Throughout his young life Walker has had a pair of disparate aids to help him along—religion and TV. "Without my faith in the Lord I'd be without a backbone," he says. And of television he says, "I love it, I love it. I can watch anything. Movies, comedians, but no sports events. I never watch sports events. I love cartoons. In Georgia I'd get up early Saturday morning and sit in front of the TV and just watch the test pattern. Finally, the farm report would come on, then one little cartoon, then more news, then the rest of the cartoons." TV is the white noise for Herschel's life, the mind-deadener and critic-stifler. "Sometimes it drives me nuts," says Cindy. "He can lie on the couch and watch TV all day and be happy."
Through the years one of Walker's critics has been O.J. Simpson, who once said that Walker "doesn't have a clue about how to run." Walker shrugs it off, saying. "I'll put my stats against the people he likes."
But another apparent critic was Dorsett, who went nuts when Walker signed with the Cowboys in August. Walker's contract—$5 million for five years—was more than Dorsett's estimated five-year, $4.5 million deal, and Tony couldn't handle that, even though his long-range contract actually is worth a reported $9.65 million.

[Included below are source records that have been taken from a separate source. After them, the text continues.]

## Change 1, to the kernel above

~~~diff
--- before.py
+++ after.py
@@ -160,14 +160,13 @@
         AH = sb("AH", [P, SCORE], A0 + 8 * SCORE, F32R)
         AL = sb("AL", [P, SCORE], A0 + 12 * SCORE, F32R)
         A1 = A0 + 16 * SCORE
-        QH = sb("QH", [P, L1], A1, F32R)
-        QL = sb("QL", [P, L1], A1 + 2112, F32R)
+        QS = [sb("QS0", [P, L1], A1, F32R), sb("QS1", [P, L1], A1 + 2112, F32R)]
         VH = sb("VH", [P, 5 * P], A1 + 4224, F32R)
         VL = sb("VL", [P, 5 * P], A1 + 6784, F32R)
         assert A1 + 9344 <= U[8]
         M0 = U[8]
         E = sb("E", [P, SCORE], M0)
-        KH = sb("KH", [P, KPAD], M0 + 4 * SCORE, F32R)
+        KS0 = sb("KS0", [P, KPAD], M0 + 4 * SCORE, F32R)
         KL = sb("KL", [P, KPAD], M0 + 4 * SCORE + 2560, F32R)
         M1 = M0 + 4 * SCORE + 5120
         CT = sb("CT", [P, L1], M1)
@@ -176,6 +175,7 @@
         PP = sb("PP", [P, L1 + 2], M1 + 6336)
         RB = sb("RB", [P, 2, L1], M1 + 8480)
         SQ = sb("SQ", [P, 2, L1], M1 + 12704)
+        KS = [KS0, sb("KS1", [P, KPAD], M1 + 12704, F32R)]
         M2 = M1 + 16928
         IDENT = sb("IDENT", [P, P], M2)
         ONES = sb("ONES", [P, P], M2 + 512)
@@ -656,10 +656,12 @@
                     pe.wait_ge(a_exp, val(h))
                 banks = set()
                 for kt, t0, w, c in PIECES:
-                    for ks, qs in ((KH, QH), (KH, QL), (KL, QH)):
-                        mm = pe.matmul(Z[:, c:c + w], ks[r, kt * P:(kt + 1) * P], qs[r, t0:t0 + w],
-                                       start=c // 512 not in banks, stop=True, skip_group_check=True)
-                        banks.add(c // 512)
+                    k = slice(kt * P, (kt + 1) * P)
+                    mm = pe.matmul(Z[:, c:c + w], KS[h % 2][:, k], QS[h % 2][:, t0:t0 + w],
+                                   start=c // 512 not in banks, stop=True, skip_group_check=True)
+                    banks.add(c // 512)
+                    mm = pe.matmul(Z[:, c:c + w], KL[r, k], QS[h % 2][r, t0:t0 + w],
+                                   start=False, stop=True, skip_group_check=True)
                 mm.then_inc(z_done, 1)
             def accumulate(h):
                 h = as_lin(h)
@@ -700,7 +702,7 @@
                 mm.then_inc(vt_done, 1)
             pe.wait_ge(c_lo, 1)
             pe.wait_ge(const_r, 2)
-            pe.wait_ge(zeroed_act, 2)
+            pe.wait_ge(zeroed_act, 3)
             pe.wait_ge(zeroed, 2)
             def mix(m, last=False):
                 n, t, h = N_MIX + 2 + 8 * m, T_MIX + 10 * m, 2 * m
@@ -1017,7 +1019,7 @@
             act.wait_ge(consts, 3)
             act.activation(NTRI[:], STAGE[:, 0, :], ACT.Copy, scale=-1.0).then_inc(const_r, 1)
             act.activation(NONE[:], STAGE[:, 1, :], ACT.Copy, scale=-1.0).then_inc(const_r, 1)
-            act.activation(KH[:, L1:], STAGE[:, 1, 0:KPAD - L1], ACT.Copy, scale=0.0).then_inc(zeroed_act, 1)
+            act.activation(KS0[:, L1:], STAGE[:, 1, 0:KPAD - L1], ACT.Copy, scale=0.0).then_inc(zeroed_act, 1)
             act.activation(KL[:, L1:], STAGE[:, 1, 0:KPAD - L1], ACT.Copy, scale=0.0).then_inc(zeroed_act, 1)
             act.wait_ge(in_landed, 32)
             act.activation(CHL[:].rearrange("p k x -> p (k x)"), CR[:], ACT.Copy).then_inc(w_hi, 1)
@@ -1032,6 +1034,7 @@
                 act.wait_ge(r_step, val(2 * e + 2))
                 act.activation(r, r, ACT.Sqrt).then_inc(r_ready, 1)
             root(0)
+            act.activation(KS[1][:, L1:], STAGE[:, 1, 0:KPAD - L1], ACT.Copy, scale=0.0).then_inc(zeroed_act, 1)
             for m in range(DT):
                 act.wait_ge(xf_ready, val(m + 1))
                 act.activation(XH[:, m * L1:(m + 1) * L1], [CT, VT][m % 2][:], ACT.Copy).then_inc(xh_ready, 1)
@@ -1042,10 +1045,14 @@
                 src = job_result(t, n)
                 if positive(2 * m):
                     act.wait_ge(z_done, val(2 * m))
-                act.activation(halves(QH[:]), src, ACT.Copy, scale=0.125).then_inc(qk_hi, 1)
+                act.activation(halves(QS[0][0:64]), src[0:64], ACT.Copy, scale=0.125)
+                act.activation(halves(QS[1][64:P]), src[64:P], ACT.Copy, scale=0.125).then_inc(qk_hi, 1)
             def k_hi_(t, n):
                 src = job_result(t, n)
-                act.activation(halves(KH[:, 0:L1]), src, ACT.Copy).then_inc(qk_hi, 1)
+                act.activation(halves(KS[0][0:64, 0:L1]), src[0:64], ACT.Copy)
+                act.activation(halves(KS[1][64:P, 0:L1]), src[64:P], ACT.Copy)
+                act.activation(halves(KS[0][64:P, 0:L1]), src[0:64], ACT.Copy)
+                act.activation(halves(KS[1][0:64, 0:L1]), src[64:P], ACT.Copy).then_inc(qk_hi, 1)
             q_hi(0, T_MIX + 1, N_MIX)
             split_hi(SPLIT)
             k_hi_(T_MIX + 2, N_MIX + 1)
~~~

He ripped the Cowboys for pulling "a publicity stunt"; he said he would walk out; he demanded to be traded. "Tony Dorsett is second to no back on this team," he roared.
The next day, of course, he took it all back. His contract, renegotiated last year, didn't look so bad to him. Walker would be a great new weapon for the Cowboys. Maybe, as everybody said, Walker's presence would lighten Dorsett's burden and extend his playing career. Tony apologized to all. "You've seen all this before," he said humbly.
"The ego that makes him react that way is the same ego that makes him great," said Landry knowingly.
"I regret only that I might have hurt Herschel when I blew up," says Dorsett now. "But I wasn't mad at him. It's just that when you've been brought up in the Cowboys' system, brainwashed, trained, or whatever you want to call it, you realize you're never going to make what other top backs make. There is no doubt in my mind that if I ever miss a beat on the field, they would love to get rid of me...."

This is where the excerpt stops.